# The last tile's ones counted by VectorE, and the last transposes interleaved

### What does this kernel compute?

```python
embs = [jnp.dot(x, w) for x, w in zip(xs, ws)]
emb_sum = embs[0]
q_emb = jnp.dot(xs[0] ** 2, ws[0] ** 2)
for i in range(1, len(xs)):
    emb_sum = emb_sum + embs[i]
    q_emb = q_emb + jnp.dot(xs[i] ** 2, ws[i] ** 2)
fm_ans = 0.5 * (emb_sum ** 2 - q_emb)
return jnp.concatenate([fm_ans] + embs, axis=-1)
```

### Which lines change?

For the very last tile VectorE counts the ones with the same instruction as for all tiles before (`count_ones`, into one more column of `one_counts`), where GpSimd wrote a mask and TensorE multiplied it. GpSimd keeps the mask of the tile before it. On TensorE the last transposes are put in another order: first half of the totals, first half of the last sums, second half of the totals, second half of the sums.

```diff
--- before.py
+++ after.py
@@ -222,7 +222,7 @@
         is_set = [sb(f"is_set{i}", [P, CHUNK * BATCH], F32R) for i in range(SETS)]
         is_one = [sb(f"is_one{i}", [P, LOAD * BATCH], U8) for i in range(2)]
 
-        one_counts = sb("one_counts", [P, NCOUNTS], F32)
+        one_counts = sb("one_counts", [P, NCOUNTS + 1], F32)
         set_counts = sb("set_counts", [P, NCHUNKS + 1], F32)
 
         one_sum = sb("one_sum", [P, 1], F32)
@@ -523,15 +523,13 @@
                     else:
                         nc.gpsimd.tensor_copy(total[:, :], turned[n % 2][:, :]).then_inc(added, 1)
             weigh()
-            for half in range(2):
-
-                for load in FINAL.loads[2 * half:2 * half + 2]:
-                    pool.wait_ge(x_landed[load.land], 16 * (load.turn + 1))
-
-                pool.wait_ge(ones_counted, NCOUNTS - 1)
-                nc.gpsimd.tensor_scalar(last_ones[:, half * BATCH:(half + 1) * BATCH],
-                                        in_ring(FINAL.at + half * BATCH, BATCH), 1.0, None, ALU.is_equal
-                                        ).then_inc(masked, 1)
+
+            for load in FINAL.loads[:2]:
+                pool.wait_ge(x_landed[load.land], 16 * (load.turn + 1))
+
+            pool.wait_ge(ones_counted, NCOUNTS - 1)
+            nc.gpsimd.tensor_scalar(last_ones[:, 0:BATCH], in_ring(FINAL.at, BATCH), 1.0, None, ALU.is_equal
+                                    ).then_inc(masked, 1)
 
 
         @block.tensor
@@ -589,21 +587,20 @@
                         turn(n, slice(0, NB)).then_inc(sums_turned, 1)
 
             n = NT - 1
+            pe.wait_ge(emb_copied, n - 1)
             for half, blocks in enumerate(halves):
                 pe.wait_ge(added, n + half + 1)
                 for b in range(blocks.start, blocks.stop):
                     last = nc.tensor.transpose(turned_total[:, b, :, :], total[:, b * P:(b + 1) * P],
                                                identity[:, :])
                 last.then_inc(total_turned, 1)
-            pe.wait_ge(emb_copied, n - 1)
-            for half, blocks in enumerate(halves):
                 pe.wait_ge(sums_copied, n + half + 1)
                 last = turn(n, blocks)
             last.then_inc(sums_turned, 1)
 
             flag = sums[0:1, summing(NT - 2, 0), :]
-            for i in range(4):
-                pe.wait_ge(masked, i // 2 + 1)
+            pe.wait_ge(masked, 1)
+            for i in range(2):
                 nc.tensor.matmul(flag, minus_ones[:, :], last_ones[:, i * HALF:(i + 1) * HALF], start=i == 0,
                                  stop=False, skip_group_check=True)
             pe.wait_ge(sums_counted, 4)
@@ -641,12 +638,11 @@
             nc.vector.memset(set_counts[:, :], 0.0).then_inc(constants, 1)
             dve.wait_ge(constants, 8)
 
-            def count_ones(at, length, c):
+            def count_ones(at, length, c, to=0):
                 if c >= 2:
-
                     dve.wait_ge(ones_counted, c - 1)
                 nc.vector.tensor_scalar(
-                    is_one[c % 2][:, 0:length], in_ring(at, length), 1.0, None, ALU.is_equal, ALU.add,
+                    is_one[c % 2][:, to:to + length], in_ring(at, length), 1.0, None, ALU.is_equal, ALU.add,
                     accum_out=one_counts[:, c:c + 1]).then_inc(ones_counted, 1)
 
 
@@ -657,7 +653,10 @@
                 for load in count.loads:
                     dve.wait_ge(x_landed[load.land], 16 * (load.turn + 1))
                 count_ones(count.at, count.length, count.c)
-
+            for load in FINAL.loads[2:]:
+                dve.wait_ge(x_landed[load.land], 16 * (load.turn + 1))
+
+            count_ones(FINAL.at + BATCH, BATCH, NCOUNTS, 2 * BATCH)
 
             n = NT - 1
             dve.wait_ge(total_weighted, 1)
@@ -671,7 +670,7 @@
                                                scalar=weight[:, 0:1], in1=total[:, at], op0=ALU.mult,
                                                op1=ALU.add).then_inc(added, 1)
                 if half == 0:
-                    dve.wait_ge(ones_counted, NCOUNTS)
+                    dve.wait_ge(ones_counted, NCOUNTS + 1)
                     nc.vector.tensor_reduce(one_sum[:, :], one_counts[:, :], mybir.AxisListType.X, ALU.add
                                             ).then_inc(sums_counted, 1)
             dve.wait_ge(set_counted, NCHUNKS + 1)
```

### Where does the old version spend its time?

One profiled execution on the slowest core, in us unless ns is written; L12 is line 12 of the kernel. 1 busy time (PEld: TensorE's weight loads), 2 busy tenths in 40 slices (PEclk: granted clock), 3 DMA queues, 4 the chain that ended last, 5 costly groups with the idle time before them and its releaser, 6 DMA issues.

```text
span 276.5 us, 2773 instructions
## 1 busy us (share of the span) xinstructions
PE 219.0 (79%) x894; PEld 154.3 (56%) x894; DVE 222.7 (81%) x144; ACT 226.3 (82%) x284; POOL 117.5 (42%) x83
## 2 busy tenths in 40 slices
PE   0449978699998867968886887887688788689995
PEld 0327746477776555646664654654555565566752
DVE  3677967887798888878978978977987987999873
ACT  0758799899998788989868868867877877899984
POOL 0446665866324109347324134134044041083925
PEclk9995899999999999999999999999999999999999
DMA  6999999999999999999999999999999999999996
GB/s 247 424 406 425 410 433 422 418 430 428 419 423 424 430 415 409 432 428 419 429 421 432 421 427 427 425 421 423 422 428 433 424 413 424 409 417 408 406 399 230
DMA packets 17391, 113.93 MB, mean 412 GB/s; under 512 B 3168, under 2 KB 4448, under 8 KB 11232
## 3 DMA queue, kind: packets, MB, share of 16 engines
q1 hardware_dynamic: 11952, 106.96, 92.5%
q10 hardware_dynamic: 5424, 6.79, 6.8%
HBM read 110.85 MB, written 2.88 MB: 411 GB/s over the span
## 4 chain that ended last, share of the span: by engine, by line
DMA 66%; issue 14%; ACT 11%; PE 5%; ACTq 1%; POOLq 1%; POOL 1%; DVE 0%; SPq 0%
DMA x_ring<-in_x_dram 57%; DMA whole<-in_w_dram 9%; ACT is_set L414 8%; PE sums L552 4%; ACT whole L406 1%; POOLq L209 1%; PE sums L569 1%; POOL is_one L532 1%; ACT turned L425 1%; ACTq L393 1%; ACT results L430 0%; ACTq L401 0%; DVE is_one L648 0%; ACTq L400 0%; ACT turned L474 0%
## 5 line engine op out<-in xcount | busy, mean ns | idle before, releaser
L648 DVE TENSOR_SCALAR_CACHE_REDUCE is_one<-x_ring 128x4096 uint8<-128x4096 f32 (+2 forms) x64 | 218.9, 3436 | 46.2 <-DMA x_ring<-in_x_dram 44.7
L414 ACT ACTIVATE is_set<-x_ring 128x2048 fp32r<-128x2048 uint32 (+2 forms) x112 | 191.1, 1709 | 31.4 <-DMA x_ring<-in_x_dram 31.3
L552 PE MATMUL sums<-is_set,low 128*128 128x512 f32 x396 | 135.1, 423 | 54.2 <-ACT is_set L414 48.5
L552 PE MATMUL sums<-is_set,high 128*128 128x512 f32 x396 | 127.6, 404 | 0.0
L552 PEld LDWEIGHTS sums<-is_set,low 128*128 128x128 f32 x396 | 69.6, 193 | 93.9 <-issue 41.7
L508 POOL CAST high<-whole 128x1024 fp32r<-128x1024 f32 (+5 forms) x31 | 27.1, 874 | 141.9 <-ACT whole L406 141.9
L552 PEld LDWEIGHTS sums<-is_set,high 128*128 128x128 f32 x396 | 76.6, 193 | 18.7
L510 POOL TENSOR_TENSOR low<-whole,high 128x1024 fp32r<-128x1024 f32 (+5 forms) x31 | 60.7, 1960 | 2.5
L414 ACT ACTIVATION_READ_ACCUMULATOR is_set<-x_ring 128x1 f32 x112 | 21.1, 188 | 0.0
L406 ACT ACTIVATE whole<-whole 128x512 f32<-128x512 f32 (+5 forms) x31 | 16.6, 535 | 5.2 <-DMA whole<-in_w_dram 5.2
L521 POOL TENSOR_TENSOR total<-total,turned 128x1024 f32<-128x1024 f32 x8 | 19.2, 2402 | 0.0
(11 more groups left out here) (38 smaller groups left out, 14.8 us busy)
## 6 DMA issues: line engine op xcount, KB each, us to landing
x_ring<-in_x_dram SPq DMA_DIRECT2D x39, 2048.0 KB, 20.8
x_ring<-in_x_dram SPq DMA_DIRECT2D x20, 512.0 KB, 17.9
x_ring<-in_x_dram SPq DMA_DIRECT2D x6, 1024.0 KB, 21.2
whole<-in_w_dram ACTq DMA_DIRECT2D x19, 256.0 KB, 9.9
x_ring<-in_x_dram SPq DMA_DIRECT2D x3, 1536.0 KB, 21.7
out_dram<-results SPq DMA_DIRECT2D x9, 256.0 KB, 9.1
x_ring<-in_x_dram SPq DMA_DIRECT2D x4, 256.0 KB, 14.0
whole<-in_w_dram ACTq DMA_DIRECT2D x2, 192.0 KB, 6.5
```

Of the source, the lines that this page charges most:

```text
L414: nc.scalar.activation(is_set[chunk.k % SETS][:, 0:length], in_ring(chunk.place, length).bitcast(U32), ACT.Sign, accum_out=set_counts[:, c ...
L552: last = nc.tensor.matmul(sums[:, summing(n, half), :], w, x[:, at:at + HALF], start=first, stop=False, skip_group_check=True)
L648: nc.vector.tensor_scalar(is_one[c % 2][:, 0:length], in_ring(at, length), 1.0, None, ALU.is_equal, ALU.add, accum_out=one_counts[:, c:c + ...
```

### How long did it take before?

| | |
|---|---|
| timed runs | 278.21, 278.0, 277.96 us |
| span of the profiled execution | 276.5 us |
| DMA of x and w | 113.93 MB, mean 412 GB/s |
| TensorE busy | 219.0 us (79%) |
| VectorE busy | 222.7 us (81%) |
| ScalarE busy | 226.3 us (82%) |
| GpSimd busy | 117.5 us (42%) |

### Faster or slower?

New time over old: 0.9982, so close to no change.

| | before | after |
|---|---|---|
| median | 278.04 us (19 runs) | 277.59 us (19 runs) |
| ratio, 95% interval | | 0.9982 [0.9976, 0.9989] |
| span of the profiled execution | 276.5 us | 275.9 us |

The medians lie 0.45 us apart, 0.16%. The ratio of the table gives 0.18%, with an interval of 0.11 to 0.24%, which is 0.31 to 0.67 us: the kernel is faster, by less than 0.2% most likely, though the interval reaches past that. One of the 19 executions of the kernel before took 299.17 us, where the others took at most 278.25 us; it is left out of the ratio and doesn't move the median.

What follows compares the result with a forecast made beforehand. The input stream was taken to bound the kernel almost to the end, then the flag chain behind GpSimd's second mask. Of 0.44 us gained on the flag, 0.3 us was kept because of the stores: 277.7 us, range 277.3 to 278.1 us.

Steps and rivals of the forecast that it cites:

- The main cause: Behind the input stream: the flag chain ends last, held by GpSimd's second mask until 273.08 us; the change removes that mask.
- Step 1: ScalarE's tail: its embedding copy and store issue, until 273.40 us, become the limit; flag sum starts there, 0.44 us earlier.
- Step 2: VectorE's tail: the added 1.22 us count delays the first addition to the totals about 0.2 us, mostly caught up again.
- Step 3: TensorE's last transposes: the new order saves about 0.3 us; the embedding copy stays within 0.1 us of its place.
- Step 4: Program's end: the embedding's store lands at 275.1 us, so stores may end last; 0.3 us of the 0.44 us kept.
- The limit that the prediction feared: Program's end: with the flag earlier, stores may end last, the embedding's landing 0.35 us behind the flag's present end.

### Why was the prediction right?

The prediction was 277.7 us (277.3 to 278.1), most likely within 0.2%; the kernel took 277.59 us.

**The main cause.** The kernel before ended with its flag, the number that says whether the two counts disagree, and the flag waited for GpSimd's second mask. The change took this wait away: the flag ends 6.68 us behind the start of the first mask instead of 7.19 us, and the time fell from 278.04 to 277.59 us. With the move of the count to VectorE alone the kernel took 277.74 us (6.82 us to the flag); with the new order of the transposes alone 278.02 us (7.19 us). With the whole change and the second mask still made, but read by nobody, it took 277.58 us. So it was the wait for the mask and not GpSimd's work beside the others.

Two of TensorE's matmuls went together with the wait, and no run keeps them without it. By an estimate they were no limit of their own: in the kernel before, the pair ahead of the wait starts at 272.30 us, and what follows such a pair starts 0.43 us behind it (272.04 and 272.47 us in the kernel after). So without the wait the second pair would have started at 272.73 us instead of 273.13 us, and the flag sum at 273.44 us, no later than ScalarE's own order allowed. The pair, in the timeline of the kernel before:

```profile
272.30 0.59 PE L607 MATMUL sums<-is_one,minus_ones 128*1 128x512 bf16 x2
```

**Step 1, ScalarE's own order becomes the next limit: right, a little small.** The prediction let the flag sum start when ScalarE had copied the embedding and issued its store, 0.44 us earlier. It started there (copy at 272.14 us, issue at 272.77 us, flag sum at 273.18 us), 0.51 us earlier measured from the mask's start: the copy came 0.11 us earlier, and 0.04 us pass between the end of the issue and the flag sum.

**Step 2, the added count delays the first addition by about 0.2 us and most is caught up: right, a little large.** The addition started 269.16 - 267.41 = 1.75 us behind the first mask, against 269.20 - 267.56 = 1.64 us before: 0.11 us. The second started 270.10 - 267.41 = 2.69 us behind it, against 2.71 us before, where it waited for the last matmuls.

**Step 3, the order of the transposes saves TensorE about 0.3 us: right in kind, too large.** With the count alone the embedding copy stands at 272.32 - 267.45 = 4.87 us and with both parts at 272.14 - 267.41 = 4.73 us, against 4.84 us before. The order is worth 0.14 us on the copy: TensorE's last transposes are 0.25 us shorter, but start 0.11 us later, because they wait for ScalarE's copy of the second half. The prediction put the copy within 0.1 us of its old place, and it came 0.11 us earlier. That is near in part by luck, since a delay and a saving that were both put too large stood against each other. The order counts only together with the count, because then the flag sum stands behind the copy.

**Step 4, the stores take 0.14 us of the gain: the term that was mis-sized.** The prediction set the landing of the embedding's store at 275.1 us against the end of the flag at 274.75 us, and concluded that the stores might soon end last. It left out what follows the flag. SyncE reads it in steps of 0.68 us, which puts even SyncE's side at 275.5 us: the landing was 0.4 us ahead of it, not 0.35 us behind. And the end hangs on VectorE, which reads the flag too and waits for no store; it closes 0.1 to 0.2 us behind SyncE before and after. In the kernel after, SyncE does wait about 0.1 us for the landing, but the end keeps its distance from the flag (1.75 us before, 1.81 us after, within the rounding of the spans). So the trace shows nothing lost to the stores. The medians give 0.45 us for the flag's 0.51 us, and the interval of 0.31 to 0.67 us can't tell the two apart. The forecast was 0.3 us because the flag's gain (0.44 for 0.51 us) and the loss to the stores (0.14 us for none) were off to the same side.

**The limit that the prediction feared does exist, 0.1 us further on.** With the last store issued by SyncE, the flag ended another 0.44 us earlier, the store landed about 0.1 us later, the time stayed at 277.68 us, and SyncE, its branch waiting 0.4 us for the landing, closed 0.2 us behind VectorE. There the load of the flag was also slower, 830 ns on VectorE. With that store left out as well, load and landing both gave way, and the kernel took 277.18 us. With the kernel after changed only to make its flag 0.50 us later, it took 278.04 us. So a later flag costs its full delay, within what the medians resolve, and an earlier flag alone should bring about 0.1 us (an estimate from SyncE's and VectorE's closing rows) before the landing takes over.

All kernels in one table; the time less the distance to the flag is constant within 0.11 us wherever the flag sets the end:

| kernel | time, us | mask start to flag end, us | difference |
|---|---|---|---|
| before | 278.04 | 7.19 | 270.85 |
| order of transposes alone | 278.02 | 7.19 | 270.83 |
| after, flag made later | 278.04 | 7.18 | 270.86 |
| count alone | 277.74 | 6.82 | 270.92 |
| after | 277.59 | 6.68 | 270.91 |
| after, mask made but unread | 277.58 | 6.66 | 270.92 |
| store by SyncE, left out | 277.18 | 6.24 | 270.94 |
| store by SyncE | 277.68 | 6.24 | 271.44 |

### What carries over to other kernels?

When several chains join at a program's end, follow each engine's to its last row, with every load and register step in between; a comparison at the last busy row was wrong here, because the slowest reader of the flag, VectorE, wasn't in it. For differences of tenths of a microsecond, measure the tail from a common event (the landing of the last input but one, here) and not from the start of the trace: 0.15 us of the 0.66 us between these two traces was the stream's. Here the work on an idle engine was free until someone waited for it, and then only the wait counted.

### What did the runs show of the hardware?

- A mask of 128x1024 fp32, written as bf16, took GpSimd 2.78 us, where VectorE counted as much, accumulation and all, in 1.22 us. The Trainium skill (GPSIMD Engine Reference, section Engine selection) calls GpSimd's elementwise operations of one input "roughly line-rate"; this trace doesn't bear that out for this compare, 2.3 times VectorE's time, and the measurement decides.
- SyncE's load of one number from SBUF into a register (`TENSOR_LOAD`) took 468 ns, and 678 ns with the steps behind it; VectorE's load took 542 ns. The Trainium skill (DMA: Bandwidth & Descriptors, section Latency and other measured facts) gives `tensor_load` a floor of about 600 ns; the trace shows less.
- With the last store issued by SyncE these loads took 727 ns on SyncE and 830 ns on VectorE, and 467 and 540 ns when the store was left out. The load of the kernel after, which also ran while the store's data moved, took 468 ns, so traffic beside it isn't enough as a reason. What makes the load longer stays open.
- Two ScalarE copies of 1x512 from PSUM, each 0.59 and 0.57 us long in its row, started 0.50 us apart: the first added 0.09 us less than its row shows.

============================================================

ABOUT THIS TASK →
Lines containing "ends" in the listing: how many are there? Answer with the number only.

RESULT →
2